**What is being asked**. Every line of the entries below from the one containing "split 33 covers." to the one containing "8. Who last", both ends included, must be written out exactly. No other line belongs in the answer.

(Recorded data)
━━━━━━━━━━━━━━━━━━━━━━━━━━━━━━
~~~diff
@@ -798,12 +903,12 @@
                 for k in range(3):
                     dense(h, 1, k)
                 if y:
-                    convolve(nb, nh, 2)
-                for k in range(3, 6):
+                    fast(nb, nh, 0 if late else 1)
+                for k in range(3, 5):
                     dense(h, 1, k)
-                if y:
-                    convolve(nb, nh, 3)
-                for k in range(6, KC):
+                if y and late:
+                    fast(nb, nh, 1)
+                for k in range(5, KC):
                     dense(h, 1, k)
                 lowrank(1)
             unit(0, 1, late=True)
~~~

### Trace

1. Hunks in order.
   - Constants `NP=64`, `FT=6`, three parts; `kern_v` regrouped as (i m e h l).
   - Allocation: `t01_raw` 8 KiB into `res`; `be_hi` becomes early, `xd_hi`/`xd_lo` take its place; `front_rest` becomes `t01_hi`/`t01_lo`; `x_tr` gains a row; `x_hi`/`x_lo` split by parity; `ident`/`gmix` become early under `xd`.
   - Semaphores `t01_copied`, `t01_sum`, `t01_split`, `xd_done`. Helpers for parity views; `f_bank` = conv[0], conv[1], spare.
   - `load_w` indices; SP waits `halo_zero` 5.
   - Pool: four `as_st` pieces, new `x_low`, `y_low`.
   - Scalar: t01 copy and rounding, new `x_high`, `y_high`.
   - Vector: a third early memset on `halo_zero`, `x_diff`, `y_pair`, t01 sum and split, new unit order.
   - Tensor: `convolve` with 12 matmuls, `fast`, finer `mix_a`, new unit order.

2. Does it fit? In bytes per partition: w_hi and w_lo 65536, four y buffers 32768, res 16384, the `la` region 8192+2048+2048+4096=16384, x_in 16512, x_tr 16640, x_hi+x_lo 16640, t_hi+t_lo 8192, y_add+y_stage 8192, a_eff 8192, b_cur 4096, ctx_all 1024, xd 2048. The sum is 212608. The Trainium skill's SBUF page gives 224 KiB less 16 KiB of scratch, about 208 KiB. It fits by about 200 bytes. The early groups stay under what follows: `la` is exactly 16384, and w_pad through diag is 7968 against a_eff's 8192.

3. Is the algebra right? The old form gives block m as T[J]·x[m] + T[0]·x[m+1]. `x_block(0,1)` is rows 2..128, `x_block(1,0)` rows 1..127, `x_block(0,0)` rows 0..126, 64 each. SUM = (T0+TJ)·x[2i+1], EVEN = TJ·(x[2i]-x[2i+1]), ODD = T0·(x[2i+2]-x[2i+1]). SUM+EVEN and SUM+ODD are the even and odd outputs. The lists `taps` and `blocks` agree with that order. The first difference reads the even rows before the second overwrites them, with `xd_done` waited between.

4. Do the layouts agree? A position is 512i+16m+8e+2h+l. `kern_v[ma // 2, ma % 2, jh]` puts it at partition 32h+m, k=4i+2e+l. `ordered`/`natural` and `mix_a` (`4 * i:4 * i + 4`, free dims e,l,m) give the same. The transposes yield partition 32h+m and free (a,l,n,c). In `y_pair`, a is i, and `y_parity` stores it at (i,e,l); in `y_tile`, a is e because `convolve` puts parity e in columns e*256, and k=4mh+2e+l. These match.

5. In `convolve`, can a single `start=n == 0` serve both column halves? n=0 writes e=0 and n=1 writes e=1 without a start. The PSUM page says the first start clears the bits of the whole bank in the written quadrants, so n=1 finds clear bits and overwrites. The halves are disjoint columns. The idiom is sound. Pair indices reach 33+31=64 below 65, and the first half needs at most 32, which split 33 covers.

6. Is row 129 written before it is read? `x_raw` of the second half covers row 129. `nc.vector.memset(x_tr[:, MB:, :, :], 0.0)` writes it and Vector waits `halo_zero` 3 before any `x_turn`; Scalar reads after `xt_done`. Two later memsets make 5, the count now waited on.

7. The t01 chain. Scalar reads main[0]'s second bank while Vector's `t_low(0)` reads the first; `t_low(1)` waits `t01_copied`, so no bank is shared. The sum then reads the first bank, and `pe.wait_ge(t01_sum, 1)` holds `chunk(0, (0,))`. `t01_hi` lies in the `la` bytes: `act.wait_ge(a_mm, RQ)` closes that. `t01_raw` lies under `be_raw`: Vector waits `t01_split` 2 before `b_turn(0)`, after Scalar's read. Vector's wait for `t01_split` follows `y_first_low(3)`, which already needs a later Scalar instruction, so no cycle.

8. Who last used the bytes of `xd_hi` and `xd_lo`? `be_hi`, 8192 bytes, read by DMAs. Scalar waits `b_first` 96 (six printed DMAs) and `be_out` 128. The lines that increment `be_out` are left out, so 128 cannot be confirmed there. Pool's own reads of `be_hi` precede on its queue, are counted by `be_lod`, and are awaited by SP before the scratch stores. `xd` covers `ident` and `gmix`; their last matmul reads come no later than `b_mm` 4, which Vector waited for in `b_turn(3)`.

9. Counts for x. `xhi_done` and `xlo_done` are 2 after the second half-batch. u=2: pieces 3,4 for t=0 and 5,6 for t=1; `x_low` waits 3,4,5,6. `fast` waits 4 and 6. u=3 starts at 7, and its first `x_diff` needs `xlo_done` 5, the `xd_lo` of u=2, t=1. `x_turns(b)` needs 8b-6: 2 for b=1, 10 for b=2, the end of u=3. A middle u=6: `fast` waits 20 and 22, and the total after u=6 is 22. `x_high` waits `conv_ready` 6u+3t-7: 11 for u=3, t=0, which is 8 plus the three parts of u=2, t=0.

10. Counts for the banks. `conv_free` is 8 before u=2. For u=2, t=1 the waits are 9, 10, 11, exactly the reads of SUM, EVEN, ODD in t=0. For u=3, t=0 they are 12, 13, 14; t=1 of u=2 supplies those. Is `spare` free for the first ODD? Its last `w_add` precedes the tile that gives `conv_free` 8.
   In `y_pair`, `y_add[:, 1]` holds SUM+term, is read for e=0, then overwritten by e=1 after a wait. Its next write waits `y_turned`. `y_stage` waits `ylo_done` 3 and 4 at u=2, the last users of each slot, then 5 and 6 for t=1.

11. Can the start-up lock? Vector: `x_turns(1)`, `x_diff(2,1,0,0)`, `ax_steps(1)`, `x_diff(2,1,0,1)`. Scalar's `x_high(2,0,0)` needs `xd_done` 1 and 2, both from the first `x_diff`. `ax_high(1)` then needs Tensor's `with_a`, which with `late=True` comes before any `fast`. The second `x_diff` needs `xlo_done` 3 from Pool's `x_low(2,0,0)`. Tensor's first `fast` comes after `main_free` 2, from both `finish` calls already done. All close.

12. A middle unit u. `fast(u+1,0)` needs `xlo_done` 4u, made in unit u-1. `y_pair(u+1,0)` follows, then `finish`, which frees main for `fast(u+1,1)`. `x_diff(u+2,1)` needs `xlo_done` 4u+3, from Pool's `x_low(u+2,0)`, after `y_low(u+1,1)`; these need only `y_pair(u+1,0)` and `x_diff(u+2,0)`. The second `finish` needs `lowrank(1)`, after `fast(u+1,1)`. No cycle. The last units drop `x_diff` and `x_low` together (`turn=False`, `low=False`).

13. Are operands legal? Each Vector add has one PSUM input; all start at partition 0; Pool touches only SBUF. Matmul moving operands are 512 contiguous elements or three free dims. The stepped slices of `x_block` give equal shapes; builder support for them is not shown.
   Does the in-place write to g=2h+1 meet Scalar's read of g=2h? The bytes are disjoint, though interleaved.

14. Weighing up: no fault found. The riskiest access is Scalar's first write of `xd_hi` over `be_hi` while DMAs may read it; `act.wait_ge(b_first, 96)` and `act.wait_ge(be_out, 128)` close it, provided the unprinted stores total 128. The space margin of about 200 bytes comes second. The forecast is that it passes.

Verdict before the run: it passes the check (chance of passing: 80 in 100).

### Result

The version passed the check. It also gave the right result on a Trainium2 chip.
━━━━━━━━━━━━━━━━━━━━━━━━━━━━━━
**Answer for this exercise**.
5. In `convolve`, can a single `start=n == 0` serve both column halves? n=0 writes e=0 and n=1 writes e=1 without a start. The PSUM page says the first start clears the bits of the whole bank in the written quadrants, so n=1 finds clear bits and overwrites. The halves are disjoint columns. The idiom is sound. Pair indices reach 33+31=64 below 65, and the first half needs at most 32, which split 33 covers.

6. Is row 129 written before it is read? `x_raw` of the second half covers row 129. `nc.vector.memset(x_tr[:, MB:, :, :], 0.0)` writes it and Vector waits `halo_zero` 3 before any `x_turn`; Scalar reads after `xt_done`. Two later memsets make 5, the count now waited on.

7. The t01 chain. Scalar reads main[0]'s second bank while Vector's `t_low(0)` reads the first; `t_low(1)` waits `t01_copied`, so no bank is shared. The sum then reads the first bank, and `pe.wait_ge(t01_sum, 1)` holds `chunk(0, (0,))`. `t01_hi` lies in the `la` bytes: `act.wait_ge(a_mm, RQ)` closes that. `t01_raw` lies under `be_raw`: Vector waits `t01_split` 2 before `b_turn(0)`, after Scalar's read. Vector's wait for `t01_split` follows `y_first_low(3)`, which already needs a later Scalar instruction, so no cycle.

8. Who last used the bytes of `xd_hi` and `xd_lo`? `be_hi`, 8192 bytes, read by DMAs. Scalar waits `b_first` 96 (six printed DMAs) and `be_out` 128. The lines that increment `be_out` are left out, so 128 cannot be confirmed there. Pool's own reads of `be_hi` precede on its queue, are counted by `be_lod`, and are awaited by SP before the scratch stores. `xd` covers `ident` and `gmix`; their last matmul reads come no later than `b_mm` 4, which Vector waited for in `b_turn(3)`.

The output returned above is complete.